La giustificazione legale ed economica del Tesoro
La Section 5302
Alla richiesta di Warren di chiarire la base giuridica dell’operazione, Bessent ha risposto con un’altra stoccata: “La sua domanda legale trova risposta nella norma citata nella sua stessa nota a piè di pagina”. La Section 5302 del Titolo 31 dello U.S. Code autorizza infatti il Segretario al Tesoro, con l’approvazione del Presidente, a operare in valuta estera a sostegno di assetti di cambio ordinati.
“L’analisi legale del Tesoro inizia con la lettura della norma. Le consiglio di provare a fare lo stesso”, ha aggiunto.
Perché la stabilità dello yen interessa agli Stati Uniti
Sul piano sostanziale, Bessent ha difeso l’intervento richiamando tre elementi: il Giappone è uno dei maggiori detentori esteri di Treasury statunitensi, un partner commerciale di primo piano e un alleato militare vincolato da trattato.
“Mercati dello yen disordinati possono innescare liquidazioni forzate, destabilizzare i mercati globali e in ultima analisi aumentare i costi di finanziamento per le famiglie e le imprese americane”, ha scritto.
Il riferimento è al meccanismo del carry trade sullo yen: per anni gli investitori si sono finanziati in valuta giapponese a tassi prossimi allo zero per investire in asset a più alto rendimento. Un movimento brusco del cambio può innescare un unwinding disordinato di queste posizioni, con effetti a catena su azionario, obbligazionario e valute emergenti — come già accaduto nell’agosto 2024, quando la chiusura forzata dei carry trade provocò una violenta ondata di volatilità sui mercati globali.
Il precedente argentino e lo scontro politico
Nella sua lettera, Warren aveva richiamato il precedente utilizzo dell’ESF per un sostegno da 20 miliardi di dollari all’Argentina, definendolo un intervento a movente politico.
Bessent ha replicato che l’operazione era finalizzata a contrastare una situazione di “acuta illiquidità di breve termine” e a prevenire una crisi regionale più ampia. “La crisi meglio gestita è quella che non accade mai”, ha scritto, accusando la senatrice di considerare le crisi evitabili “non come fallimenti da scongiurare, ma come opportunità benvenute per espandere il controllo governativo, con gli americani comuni a pagarne il prezzo”.

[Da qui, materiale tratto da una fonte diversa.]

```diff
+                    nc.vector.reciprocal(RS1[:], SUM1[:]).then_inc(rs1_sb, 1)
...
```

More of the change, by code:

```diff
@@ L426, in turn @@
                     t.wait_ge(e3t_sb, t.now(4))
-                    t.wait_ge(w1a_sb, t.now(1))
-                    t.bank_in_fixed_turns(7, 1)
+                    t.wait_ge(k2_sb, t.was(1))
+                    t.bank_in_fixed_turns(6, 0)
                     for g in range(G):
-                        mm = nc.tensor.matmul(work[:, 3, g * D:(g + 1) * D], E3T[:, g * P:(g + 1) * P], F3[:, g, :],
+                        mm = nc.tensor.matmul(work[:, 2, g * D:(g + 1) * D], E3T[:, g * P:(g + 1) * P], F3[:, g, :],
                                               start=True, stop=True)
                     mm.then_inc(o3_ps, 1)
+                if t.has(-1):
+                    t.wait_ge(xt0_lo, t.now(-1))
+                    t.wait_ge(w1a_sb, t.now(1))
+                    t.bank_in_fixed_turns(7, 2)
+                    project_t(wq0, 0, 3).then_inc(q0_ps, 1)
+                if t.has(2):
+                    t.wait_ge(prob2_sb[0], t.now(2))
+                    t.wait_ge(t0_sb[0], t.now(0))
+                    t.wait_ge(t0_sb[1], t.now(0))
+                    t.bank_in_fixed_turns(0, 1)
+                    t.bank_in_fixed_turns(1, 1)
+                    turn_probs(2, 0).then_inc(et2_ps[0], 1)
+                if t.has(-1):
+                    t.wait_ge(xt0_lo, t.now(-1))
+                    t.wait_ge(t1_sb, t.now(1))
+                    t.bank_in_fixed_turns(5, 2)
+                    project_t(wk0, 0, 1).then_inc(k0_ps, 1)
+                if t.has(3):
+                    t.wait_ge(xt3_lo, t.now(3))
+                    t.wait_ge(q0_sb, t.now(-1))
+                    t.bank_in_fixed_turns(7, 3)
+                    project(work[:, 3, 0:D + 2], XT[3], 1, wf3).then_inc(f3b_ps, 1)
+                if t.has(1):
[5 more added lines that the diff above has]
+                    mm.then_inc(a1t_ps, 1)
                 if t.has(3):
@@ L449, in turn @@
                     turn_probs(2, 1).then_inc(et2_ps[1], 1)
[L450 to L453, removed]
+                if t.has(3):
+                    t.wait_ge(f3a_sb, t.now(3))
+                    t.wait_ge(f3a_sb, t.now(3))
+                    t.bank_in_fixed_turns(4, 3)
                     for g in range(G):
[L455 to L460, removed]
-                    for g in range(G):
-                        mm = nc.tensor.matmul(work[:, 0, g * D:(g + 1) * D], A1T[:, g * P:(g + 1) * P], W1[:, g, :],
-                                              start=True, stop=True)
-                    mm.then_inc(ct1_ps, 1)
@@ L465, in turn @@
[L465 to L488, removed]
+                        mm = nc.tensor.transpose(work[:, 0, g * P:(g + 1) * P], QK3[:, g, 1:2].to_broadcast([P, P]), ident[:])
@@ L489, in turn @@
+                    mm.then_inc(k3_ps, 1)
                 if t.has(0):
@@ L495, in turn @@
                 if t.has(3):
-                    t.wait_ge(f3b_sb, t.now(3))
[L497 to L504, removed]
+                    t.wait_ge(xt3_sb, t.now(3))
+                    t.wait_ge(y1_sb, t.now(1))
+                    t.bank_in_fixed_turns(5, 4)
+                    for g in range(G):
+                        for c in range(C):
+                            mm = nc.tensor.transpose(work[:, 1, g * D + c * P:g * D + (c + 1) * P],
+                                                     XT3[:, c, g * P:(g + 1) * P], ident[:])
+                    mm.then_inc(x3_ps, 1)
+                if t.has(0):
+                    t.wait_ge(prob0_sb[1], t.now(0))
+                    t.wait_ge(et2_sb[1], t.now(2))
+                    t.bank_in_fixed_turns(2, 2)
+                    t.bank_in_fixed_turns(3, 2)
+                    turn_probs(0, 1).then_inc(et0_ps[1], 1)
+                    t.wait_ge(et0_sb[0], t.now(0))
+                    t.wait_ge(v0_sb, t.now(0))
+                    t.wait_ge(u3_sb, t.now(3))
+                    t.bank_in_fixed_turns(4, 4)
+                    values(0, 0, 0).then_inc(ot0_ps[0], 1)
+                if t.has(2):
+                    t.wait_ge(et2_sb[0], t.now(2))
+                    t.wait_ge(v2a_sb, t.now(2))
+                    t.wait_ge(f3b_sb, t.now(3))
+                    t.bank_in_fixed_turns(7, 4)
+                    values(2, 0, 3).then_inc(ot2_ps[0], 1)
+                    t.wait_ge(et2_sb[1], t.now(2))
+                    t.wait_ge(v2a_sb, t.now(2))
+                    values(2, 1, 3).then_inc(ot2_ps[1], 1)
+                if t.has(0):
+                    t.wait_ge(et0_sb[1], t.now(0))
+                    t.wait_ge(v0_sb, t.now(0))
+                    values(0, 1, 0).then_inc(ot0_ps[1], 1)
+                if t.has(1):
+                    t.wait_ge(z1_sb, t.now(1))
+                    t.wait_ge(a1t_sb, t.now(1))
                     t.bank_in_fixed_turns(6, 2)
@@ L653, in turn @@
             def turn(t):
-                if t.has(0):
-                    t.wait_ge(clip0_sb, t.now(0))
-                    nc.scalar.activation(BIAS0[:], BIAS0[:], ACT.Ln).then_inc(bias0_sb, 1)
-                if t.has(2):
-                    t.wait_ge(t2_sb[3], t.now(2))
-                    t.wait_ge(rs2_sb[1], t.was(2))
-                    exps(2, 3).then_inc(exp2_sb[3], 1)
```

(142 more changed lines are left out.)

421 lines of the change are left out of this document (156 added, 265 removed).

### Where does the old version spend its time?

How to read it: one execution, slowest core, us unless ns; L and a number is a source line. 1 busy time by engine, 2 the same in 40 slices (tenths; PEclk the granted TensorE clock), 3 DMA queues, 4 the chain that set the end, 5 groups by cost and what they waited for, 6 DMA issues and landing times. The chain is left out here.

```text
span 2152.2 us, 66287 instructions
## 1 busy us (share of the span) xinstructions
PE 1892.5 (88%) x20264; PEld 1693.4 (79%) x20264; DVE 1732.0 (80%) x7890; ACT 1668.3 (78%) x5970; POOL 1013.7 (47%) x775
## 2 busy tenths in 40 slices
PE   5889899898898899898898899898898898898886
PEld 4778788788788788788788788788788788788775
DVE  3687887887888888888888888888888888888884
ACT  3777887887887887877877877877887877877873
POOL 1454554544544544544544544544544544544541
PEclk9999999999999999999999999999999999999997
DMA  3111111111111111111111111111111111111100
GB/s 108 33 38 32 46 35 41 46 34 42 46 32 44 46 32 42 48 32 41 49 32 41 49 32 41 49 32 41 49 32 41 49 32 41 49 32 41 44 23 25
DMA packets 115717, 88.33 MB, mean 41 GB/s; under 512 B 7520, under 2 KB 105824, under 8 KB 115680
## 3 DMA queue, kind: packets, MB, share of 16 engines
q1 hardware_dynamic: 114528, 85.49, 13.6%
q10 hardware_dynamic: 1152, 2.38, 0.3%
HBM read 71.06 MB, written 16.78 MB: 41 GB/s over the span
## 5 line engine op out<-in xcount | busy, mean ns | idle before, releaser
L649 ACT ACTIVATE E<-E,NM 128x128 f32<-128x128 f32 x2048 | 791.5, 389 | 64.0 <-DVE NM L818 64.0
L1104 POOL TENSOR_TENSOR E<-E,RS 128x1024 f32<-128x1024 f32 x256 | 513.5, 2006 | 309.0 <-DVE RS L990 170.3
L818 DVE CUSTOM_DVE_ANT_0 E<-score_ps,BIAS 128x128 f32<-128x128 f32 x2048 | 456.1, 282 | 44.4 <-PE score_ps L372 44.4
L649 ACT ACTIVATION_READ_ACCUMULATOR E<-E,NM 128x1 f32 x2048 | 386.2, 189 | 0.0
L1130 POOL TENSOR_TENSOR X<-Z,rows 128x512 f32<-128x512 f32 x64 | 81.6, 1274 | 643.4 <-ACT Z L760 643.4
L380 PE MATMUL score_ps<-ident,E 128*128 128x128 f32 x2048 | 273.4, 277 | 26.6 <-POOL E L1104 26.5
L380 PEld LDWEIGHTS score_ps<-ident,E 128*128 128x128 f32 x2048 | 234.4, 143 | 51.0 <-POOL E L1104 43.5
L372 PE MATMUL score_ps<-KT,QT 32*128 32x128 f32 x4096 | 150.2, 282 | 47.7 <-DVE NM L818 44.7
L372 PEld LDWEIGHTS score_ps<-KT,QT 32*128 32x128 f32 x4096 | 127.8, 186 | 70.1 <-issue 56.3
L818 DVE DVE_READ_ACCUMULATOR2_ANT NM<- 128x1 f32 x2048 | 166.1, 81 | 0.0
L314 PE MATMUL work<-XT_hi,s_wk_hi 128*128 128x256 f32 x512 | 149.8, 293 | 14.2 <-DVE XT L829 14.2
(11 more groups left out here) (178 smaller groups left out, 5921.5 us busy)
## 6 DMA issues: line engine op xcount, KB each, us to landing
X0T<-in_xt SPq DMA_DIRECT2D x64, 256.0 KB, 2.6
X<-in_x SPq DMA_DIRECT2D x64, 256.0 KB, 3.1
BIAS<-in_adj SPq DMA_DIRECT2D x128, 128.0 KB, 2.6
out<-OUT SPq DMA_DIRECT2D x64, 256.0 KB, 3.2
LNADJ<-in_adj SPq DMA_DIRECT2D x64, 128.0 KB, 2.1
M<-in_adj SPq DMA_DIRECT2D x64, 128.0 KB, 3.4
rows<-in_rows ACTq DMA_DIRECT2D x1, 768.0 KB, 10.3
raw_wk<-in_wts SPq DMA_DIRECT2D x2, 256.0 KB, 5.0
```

La chiusura e la controreplica democratica
La lettera si chiude con un ultimo affondo: “Il popolo americano merita una vigilanza fondata sui fatti, non sugli slogan. Pur non trattenendo il fiato, spero che la sua prossima lettera dimostri che ha imparato la differenza tra un acquisto valutario, uno swap e un prestito”.
La portavoce della Commissione Bancaria del Senato, Saloni Sharma, ha ribattuto che le domande di Warren restano senza risposta, aggiungendo che il Segretario “dovrebbe concentrarsi meno sui suoi rancori personali con la senatrice Warren e più sulla riduzione del costo della vita per le famiglie americane in difficoltà”.
Cosa significa per gli investitori
Al di là della polemica politica, la vicenda evidenzia alcuni elementi rilevanti per chi opera sui mercati:
- Il rischio di intervento è tornato un fattore di prezzo sul cambio USD/JPY. La partecipazione diretta del Tesoro americano, e non solo del Ministero delle Finanze giapponese, alza in modo significativo la soglia di attenzione per chi assume posizioni short sullo yen.
- Gli interventi valutari raramente invertono un trend da soli. Senza un allineamento dei differenziali di tasso tra Fed e Bank of Japan, l’effetto tende a esaurirsi nell’arco di settimane.
- L’opacità sull’ammontare è deliberata. La mancata comunicazione delle cifre da parte del Tesoro USA fa parte della strategia: l’incertezza sulla dimensione del “muro” è essa stessa uno strumento di deterrenza per gli speculatori.